A major pitfall appears to be the desire for the “perfect” film. Due to this perfectionism, the individual film as a product tends to become more important than the learning process with the participants. The privacy rights of all participants need to be considered and respected. Classifications and labeling by the educators (“projective othering”) should be reflected on, and different experiences of belonging should be discussed with the participants.

Gunnar Meyer: The Potential and Pitfalls of Educational Work with Media

Drawing on practical experiences, I would like to present two approaches to using film in anti-discrimination education. I will compare them and describe the opportunities they offer and their pitfalls.

Over the past three years, BildungsBausteine gegen Antisemitismus (Educational Strategies Against Antisemitism) has had very positive experiences with the pilot project Film ab – Medienseminare gegen Antisemitismus (Take One – Media Seminars against Antisemitism), which was carried out in cooperation with the Konradshöhe Youth Education Center. During a weeklong project, the young people studied antisemitism, developed a script based on the aspects of antisemitism they found most important, made a short film or interview, and edited the material into a video clip. The focused, location-specific work atmosphere was one of the positive aspects of this approach. The participants referred back to the previous day’s discussions and experiences, which ensured a continuous development and reflection process. The short, highly structured timeframe also spurred them on. One pitfall was the high degree of advance structuring. During the first two days, this made it impossible to delve more deeply into all the participants’ suggestions and questions.
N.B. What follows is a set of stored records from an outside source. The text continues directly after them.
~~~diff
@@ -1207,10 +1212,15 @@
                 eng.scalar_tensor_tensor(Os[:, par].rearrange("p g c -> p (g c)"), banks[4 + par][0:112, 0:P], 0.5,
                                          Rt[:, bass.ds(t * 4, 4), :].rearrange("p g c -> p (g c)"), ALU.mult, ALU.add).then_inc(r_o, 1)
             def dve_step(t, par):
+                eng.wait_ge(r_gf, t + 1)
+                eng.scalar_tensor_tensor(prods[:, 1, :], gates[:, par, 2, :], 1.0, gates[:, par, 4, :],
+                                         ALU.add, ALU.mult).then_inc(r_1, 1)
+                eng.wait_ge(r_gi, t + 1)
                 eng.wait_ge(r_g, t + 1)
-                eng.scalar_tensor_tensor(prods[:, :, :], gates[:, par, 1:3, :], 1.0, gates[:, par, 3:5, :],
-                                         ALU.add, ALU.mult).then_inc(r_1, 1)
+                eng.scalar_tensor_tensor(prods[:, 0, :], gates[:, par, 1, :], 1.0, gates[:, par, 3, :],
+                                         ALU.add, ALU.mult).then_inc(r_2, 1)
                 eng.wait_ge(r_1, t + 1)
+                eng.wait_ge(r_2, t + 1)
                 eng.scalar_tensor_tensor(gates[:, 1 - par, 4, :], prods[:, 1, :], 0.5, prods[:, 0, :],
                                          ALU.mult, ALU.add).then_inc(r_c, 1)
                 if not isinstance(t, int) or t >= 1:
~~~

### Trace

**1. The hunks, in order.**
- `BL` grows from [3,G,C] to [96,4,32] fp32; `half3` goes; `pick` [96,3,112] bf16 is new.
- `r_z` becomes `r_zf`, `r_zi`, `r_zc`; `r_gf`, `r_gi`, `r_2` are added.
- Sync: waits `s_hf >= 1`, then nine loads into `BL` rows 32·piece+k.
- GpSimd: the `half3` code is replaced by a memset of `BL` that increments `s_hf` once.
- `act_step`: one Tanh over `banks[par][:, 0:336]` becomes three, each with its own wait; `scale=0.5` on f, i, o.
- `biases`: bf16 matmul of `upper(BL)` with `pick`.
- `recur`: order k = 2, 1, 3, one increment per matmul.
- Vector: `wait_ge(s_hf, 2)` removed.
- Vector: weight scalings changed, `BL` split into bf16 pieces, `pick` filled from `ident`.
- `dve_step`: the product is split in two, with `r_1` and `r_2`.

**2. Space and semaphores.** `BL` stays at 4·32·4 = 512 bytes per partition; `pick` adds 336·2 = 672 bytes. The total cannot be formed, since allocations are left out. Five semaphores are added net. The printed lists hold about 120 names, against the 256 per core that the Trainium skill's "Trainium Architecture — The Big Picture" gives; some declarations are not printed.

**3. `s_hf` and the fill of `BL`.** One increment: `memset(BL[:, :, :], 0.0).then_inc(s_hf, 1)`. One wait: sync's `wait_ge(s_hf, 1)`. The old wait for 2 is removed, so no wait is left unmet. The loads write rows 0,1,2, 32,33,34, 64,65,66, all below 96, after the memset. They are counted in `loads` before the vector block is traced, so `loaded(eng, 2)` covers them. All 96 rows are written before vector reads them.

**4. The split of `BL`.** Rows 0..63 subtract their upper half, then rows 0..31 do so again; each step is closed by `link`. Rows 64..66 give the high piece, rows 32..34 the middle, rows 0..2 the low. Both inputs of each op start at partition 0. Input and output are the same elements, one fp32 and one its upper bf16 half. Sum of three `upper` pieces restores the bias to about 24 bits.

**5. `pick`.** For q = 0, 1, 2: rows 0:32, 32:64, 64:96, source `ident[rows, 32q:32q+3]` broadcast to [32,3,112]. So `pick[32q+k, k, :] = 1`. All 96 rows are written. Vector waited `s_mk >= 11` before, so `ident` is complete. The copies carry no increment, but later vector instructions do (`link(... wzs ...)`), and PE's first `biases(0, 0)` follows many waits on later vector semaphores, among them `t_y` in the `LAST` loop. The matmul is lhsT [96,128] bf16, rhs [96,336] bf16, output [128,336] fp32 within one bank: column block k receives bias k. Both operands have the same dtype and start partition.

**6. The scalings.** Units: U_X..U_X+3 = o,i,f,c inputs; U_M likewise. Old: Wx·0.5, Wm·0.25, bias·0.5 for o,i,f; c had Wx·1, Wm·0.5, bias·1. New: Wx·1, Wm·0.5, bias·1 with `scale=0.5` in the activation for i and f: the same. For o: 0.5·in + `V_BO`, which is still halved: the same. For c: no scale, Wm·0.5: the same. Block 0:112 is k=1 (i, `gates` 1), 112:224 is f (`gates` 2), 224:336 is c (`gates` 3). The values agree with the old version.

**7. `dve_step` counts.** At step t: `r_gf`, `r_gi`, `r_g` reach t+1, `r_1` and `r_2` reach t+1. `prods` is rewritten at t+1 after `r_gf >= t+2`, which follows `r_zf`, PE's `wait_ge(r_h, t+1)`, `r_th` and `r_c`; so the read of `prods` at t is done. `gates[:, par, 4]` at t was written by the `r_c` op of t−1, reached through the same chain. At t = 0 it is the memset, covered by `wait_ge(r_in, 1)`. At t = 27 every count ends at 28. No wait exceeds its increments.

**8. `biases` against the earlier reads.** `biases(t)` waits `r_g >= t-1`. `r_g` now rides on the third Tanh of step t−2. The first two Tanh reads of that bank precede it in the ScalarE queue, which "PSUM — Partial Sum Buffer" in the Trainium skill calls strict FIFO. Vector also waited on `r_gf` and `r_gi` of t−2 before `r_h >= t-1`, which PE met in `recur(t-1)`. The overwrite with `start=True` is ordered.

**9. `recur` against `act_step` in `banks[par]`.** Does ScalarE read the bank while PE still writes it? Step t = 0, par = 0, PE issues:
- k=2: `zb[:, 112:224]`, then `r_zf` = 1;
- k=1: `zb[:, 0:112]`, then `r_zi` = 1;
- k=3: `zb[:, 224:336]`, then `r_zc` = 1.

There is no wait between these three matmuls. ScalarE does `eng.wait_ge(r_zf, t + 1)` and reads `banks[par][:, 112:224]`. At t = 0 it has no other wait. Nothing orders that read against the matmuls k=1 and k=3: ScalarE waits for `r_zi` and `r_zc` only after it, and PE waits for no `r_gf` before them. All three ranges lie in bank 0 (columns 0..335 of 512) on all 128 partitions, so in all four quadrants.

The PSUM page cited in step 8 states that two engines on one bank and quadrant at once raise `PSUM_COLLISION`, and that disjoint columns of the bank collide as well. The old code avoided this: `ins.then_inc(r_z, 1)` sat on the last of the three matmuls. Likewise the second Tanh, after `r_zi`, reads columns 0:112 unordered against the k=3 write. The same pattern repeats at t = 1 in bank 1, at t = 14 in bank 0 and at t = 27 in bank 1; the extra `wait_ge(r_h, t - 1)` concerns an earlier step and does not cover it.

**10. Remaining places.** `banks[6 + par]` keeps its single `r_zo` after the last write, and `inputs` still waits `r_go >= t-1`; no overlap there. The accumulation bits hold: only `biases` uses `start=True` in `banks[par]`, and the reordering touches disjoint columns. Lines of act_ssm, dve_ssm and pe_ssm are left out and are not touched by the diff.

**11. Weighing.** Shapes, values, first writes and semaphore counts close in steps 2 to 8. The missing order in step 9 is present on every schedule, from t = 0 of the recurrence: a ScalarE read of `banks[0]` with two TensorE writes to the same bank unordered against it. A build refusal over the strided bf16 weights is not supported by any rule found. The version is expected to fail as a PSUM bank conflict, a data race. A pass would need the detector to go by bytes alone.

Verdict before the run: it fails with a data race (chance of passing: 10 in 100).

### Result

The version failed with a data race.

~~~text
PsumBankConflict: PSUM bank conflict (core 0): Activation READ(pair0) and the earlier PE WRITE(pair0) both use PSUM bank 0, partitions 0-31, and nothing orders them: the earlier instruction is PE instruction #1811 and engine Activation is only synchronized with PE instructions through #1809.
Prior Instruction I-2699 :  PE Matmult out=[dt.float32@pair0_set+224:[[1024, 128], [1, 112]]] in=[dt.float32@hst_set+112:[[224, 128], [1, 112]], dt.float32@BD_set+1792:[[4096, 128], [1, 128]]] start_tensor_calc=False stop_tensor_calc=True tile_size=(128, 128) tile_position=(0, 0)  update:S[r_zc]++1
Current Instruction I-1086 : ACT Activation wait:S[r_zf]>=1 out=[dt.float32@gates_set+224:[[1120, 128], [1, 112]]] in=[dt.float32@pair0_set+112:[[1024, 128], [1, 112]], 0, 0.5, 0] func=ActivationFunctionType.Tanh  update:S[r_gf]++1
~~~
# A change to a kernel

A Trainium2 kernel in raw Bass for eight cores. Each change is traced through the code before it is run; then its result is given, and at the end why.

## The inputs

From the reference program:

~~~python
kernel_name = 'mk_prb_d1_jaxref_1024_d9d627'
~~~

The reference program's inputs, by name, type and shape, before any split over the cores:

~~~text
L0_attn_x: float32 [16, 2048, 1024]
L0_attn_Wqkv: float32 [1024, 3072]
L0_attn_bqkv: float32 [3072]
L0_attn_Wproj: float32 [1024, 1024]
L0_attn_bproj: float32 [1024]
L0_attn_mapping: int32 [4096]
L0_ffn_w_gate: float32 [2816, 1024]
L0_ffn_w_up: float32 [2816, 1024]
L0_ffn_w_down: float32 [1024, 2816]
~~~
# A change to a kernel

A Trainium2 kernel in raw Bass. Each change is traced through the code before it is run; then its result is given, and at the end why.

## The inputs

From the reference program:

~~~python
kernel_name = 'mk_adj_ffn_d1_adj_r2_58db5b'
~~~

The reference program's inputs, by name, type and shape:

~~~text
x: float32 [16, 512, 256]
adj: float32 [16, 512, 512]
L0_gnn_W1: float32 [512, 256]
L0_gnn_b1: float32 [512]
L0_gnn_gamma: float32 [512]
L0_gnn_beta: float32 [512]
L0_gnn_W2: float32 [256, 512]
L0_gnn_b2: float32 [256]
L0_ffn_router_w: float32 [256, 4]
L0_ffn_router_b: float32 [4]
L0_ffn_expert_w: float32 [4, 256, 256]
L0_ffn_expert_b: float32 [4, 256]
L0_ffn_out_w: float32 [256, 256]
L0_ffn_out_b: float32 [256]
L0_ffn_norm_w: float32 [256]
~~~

To illustrate the second approach, I would like to point to the workshop held in 2012 by BildungsBausteine gegen Antisemitismus at the Refik Veseli School in Kreuzberg. In contrast to the weeklong project, this workshop allowed the educators to respond to the participants’ questions and ideas in greater depth. The students’ engagement with topics such as discrimination, antisemitism, and the Middle East conflict culminated in an educational trip to Tel Aviv and Berlin, funded by the EVZ Foundation.

In the course of the project, which ran for more than a year, the students produced the documentary Verkehrte Welt (Topsy-Turvy World), which documents the trip to Israel and the participants’ experiences and explores the central topic of gender relations. In the film, gender perspectives are reversed and the actors and actresses have the opportunity to feel their way into the opposite sex’s roles. In the mutual interviews at the end, the participants critically reflect on their own gender roles and place them in a social context.